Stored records
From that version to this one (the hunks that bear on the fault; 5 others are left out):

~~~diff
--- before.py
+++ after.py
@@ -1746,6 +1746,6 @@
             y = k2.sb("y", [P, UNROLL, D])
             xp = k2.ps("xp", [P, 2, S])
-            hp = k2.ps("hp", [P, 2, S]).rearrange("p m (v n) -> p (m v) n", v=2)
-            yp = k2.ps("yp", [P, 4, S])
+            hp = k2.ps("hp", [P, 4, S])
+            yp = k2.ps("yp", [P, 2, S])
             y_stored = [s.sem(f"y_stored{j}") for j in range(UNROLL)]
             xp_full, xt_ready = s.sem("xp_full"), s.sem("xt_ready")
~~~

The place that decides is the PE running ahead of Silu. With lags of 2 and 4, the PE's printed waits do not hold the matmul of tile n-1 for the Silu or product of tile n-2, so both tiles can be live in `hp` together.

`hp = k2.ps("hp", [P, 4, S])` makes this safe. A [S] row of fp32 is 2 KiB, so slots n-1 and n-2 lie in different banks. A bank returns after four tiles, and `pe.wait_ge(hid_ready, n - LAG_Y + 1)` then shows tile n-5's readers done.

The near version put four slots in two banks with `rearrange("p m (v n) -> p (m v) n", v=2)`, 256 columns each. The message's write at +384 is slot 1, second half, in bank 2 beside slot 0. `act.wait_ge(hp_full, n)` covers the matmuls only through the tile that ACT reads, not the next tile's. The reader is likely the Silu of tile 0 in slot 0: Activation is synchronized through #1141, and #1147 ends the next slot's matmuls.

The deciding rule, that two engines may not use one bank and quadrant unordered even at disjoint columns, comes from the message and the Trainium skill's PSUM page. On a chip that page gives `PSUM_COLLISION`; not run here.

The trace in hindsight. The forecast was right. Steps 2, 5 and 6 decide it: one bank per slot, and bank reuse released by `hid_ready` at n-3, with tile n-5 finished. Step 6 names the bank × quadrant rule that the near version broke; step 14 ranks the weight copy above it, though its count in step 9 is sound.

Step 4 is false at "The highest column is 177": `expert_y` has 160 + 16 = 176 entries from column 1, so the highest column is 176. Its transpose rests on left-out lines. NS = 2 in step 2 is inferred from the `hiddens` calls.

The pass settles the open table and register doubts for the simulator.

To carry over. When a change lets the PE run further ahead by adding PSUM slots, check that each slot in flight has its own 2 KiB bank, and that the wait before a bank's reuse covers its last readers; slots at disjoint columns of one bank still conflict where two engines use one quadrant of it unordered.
--
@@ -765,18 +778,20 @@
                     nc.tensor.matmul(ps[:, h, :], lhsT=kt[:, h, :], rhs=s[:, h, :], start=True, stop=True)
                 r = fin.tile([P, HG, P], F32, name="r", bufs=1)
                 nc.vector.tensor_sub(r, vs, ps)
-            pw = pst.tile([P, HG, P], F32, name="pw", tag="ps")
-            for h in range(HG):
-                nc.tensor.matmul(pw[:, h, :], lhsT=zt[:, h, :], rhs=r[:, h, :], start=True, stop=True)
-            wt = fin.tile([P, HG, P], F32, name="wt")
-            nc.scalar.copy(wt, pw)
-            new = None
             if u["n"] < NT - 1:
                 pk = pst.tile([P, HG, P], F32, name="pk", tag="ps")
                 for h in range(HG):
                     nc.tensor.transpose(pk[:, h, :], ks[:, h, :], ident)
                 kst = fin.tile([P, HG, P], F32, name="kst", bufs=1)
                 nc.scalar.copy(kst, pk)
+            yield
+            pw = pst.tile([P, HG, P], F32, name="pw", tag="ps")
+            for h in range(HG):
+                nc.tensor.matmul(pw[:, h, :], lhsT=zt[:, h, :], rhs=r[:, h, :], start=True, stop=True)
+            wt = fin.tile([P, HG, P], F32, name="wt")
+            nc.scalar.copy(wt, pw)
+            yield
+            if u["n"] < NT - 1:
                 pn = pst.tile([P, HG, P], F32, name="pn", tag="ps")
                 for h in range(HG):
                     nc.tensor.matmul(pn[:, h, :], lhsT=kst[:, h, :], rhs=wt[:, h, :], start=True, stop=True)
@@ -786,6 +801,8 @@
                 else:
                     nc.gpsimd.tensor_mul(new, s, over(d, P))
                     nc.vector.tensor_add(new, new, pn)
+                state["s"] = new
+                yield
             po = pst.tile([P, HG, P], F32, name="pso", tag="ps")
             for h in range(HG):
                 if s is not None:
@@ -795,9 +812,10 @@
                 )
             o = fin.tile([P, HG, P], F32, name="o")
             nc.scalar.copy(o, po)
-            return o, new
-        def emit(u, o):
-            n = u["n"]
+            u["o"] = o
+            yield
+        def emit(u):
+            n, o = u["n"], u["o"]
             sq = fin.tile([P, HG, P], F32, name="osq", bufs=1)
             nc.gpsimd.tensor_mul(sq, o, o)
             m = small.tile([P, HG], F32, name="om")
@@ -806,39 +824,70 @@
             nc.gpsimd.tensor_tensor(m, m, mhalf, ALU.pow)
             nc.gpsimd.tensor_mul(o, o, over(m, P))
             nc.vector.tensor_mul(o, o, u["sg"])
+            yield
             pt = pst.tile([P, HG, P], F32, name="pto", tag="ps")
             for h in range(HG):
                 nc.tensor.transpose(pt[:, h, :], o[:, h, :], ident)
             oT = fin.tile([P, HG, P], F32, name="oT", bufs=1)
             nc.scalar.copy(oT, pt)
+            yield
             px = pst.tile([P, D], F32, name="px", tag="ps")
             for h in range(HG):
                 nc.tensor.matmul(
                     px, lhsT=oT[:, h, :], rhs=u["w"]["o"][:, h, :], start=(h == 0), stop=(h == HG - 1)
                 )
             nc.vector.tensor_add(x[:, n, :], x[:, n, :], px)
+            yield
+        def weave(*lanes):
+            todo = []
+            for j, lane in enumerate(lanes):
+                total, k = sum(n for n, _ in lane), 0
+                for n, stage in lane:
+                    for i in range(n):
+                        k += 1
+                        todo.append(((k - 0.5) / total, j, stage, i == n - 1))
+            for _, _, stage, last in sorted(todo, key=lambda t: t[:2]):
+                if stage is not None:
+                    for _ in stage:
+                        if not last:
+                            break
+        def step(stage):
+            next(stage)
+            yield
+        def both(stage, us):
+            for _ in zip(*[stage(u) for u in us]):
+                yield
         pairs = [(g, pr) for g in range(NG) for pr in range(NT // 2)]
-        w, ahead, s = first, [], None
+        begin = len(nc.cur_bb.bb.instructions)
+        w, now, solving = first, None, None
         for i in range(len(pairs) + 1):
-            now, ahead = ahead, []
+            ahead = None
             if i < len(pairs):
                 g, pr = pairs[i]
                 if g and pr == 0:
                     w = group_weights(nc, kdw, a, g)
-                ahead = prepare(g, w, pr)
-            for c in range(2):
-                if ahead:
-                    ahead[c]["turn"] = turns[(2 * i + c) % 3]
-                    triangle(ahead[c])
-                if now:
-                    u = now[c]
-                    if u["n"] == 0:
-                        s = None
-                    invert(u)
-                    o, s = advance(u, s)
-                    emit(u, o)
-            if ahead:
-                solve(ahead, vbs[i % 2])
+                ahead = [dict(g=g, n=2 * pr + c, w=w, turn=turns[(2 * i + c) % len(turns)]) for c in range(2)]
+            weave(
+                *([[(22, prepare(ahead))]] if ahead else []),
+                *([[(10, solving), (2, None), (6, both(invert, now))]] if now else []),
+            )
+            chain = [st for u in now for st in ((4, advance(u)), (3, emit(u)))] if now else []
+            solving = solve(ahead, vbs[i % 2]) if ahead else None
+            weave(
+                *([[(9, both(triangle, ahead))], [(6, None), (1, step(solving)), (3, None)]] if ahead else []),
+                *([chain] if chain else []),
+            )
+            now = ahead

◆ Work item
Only the lines with "before" are needed; find them in the records and copy each one.

◆ Result of the exercise
--- before.py
To carry over. When a change lets the PE run further ahead by adding PSUM slots, check that each slot in flight has its own 2 KiB bank, and that the wait before a bank's reuse covers its last readers; slots at disjoint columns of one bank still conflict where two engines use one quadrant of it unordered.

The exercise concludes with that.